The members who decide on the monetary policy of the Federal Reserve System (Fed) are reportedly expecting a delay in interest rate cuts from their initial projections. In the first quarter of this year, inflation indicators were stronger than expected, leading to the conclusion that interest rates need to be maintained at current levels longer than previously anticipated. After the release of the minutes containing this information by the Federal Open Market Committee (FOMC), the New York stock market closed lower on the 22nd.
The minutes released on that day cover a two-day FOMC meeting held from April 30 to May 1. According to the minutes, while the members believe that interest rates are very high enough to dampen the economy and inflation, they are uncertain whether interest rates will help suppress inflation. Various members mentioned in the minutes that they are willing to strengthen policies further if inflation risks materialize. At the previous meeting, the Fed decided to keep the benchmark interest rate at the highest level in over 20 years, ranging from 5.25% to 5.50%. The Fed has maintained interest rates unchanged since July last year.
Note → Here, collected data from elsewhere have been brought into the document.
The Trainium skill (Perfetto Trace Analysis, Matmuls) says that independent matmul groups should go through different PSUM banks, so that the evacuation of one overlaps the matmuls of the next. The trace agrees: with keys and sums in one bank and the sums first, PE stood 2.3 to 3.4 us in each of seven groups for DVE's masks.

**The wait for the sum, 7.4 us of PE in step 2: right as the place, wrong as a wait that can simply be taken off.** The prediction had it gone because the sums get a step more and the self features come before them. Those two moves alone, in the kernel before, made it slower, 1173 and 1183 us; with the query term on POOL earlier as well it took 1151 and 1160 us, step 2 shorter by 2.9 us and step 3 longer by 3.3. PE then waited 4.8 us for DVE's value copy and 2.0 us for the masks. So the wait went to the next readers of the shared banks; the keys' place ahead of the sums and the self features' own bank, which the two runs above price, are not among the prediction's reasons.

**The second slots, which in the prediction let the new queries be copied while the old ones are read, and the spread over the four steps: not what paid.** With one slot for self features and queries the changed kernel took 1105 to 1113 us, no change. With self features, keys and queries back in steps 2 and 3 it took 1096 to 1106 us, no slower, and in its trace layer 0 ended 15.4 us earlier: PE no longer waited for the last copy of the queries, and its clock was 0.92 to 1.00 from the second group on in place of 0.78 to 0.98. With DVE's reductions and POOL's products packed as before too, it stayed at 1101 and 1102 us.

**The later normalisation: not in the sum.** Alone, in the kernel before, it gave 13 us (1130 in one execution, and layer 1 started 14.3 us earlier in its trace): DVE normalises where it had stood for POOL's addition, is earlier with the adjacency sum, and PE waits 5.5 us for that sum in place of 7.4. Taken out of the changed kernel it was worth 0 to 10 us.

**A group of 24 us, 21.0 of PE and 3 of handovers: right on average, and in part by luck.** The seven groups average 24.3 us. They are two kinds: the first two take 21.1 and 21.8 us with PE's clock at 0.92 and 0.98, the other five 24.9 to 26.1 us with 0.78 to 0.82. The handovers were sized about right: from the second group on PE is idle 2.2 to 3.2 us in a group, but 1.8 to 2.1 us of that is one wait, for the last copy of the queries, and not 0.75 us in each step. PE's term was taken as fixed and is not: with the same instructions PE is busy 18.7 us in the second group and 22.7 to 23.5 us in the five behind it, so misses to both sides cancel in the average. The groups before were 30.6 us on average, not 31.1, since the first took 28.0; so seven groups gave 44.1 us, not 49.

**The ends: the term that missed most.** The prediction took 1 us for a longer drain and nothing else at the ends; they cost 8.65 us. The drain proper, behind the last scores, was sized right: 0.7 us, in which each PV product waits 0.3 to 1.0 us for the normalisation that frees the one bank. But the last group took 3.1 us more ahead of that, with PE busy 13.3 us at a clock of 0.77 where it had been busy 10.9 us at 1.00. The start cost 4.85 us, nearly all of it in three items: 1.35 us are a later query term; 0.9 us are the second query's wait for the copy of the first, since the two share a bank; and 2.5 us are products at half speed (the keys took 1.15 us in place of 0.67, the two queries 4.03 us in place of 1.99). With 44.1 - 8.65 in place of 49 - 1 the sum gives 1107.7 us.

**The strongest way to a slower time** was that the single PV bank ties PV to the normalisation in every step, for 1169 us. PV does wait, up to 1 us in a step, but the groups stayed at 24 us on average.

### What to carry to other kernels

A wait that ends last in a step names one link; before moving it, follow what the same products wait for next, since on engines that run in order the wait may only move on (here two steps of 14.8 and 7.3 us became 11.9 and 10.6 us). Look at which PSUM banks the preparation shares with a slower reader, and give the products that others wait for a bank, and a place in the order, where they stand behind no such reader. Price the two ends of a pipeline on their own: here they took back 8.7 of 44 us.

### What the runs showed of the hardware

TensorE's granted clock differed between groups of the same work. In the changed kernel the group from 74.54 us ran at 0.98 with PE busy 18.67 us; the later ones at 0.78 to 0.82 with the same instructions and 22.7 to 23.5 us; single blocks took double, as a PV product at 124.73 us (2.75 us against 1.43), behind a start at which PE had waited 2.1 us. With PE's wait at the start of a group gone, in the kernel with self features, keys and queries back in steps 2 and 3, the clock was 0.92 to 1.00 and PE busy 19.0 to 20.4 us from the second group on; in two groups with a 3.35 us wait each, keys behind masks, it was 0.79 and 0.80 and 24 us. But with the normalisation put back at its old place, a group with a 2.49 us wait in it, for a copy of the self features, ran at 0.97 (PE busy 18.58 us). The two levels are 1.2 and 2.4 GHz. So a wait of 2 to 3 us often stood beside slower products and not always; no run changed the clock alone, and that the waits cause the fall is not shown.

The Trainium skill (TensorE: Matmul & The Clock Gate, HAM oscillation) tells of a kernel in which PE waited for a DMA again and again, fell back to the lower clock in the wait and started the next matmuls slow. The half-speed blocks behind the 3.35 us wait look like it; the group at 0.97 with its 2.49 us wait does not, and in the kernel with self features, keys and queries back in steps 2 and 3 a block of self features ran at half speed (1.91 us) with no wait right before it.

Inflation in the U.S. noticeably slowed down in the second half of last year, and in March, Fed Chairman Jerome Powell suggested that interest rate cuts could be considered if inflation remains moderate for 1-2 months. The Personal Consumption Expenditures (PCE) price index, which the Fed uses as a basis for monetary policy, excluding energy and food, increased by 0.1-0.2% month-on-month from October to December last year. As a result, the market expected the Fed to cut interest rates three times this year.
However, the minutes mentioned that “members referred to disappointing figures for first-quarter inflation” and stated that “it will take longer than expected to gain reassurance that inflation is moving sustainably towards the Fed’s target of 2%.” The possibility of interest rate cuts was hindered by PCE increasing by 0.5% year-on-year in January and rising by 0.3% for two consecutive months until March. Additionally, in April, the U.S. Producer Price Index rose by 0.5% month-on-month, surpassing market expectations of 0.3%.
Considering recent comments from Fed members, the market believes that the possibility of a rate hike is unlikely. Fed Chair Christopher Waller stated at an event in Washington that “the current possibility of a rate hike is very low” and that “the next step for the Fed is more likely to be a cut than an increase, but if inflation does not fall as much as policymakers expected, the central bank doesn’t necessarily need to cut rates this year.” Fed Chair Powell also stated after the recent FOMC meeting that “the next move will not be a rate hike.”